Back when we were a couple instead of parents, food shopping wasn't a chore or an errand. It was a date. We'd take our time at the market, planning meals and each offering culinary commentary on the other's choices. We had rituals and routines that were part of the rhythm of our relationship. Sara would make fun of the time I spent choosing a steak, and I would give her grief over the amount of shampoo and conditioner she bought whenever it was on sale. "It doesn't go bad," she'd remind me, "unlike the rib roast that's been in the freezer since May." That's Sara - 1, Shawn - 0 for those of you scoring at home.) But I would get her back when she'd buy dozen cans of tomato rotini soup to take to work, daring her toward a 12-ounce leap of faith she just couldn't take. Still, it was comforting to know that if she could stand eating the same soup every day for lunch, maybe I'd never grow too bland for her, either.

Every aisle spurred connections. Passing the macadamia nuts got us talking about the whirlwind two-day anniversary trip we took to Hawaii. For weeks after returning from 10 days in Italy, we searched for pears half as succulent as the ones we had bought from a street vendor in Rome. Sara's refusal to eat salmon brought up stories of her days growing up in Maine, where her father owned a fish farm. There were days when we were coupon fiends, knowing that each 50-cent cereal discount, doubled by the store, was a dollar toward a down payment on a second car. I distinctly remember the first time we bought a home pregnancy test, followed nine months later by our heading down the diaper aisle for the first time.

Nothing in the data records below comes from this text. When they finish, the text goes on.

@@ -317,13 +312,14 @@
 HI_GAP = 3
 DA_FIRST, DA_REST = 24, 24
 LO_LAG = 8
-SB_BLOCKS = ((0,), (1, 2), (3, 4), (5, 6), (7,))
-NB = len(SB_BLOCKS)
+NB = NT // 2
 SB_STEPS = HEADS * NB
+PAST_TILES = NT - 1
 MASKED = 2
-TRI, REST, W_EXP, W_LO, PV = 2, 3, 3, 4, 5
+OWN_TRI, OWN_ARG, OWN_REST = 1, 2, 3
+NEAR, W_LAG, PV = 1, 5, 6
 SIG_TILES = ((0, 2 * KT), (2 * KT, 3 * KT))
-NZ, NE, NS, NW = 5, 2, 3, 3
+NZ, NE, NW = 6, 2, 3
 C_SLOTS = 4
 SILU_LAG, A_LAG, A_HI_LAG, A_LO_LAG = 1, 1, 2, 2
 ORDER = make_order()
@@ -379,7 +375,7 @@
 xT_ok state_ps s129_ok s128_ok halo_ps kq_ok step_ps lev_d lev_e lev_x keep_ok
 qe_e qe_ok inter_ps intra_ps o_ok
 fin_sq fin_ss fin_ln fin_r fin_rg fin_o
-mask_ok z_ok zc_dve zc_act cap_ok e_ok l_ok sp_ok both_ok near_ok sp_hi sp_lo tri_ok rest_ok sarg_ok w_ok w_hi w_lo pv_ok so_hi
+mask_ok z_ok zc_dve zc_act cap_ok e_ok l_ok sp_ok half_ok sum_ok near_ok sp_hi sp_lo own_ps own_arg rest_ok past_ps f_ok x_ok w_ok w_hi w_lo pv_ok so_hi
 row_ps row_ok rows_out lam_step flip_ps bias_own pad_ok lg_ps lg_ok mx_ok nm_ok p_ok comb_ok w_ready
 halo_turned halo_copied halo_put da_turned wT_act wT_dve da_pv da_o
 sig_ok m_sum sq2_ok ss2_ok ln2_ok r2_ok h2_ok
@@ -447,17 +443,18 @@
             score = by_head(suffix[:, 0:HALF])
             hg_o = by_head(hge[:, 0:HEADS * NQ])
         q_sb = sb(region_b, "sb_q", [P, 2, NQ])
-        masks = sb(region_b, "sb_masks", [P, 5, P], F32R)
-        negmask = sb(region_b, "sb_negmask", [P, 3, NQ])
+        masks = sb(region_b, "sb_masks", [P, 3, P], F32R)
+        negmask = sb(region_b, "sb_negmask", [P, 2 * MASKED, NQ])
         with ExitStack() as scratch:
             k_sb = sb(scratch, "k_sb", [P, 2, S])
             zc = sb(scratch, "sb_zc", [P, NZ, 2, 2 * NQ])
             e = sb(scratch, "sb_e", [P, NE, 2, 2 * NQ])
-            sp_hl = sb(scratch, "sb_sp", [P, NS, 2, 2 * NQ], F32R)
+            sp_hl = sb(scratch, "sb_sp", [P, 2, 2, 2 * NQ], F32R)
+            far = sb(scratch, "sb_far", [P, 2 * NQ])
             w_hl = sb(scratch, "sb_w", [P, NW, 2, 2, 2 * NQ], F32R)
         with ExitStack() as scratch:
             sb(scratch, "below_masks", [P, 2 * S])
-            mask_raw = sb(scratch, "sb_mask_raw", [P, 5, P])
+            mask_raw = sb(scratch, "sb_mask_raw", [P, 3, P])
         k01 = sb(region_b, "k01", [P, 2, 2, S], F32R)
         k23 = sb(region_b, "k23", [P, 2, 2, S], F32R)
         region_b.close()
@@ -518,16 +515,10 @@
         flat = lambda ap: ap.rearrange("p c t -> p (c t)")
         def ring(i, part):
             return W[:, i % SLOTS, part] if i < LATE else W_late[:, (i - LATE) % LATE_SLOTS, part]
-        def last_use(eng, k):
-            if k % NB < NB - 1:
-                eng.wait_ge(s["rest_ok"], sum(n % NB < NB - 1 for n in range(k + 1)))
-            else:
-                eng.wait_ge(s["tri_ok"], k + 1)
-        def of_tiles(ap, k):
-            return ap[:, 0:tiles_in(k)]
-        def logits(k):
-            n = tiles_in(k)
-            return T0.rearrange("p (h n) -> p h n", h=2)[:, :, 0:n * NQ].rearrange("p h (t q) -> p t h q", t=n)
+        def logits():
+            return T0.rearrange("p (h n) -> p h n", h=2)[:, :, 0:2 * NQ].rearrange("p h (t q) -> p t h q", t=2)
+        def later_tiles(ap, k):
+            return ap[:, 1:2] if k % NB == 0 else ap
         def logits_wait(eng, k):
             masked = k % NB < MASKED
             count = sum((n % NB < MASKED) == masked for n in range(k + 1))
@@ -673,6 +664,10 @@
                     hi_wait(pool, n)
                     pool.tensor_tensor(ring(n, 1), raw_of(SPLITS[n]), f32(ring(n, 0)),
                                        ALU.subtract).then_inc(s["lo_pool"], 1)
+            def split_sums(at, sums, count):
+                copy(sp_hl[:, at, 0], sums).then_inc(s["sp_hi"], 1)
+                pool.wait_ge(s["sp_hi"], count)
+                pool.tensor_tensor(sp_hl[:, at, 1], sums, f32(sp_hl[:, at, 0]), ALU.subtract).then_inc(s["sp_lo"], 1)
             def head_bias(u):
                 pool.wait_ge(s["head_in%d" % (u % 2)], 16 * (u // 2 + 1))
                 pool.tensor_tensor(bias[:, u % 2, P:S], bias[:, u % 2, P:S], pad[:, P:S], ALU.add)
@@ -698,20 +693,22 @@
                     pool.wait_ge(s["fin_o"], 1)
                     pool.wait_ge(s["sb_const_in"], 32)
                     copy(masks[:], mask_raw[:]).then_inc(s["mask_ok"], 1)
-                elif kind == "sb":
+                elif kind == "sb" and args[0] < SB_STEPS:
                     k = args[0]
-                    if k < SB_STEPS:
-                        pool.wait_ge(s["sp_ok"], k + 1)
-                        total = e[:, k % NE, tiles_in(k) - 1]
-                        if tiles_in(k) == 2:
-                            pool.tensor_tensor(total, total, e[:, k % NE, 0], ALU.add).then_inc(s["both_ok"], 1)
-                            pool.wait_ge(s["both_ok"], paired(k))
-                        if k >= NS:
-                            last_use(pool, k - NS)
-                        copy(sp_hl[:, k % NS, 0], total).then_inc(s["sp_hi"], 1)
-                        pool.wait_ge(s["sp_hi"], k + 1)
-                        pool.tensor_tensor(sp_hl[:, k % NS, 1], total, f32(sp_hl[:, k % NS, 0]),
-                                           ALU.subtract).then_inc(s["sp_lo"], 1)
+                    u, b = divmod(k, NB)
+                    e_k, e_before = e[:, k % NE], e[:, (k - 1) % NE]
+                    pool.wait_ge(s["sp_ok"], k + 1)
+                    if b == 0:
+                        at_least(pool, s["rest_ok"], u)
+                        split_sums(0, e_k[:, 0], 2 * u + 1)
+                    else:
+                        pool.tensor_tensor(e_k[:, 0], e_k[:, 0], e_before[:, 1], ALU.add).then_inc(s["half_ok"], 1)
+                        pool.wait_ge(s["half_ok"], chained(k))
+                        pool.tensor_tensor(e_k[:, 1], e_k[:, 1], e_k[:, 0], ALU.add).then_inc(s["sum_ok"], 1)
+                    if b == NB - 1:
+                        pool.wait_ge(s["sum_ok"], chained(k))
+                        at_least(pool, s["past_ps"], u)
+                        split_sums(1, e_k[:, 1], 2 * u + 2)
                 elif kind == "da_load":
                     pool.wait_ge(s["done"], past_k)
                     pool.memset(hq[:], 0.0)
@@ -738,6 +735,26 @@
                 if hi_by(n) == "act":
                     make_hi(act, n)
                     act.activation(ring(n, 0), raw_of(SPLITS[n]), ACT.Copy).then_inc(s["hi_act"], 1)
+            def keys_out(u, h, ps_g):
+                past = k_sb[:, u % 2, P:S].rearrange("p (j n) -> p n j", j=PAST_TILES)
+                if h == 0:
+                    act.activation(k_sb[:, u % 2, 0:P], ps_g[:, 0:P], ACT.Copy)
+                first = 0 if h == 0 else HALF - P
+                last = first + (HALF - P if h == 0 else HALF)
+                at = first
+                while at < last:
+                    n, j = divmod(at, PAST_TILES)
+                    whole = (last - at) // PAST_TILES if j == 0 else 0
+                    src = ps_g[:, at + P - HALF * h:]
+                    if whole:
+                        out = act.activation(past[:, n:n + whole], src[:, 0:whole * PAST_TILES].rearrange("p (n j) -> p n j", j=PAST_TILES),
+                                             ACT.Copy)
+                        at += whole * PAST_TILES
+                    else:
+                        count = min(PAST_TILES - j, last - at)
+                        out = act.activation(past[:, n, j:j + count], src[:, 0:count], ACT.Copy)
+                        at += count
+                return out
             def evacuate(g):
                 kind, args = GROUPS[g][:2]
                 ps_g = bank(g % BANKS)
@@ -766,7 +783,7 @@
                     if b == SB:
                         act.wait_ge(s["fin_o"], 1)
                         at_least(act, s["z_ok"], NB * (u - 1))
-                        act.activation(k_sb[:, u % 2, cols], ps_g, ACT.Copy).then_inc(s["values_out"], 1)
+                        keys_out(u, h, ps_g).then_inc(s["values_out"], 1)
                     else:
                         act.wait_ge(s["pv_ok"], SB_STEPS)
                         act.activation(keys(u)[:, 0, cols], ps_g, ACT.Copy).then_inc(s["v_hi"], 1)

When we moved into a larger apartment to accommodate our growing family, we did a tour of the six grocery stores near our new home, deciding which had the best prices, the best produce, the best baggers. Shopping was a weekly outing for us as a family, and we never realized how much it meant until it stopped being possible. Sure, when Hazel was an infant, we all went together. But by the time she got old enough to say "I want," it became clear that shopping was now an adults-only activity, and thus we reached the end of an era.

We still occasionally shop as a family when time and nap schedules permit. But usually it's Sara or me, alone in the aisles, quietly singing along to "These Are Days" by Natalie Merchant, which seems always to be playing. There's no gentle mocking, no memories shared, no conspiring to justify an impulse buy of shrimp and steak for dinner, and no thinly veiled attempts to "get warm" in the freezer section. There's no more romance in aisle 5, even though, frankly, it's something I still have on my list.

When I asked Sara about hiring a baby sitter so we could go grocery shopping together, she thought I was joking. I'm not. Instead, I'm clipping coupons. I figure if I can save 10 bucks on this next trip, that pays for the sitter for an hour, and buys us some time together - on special.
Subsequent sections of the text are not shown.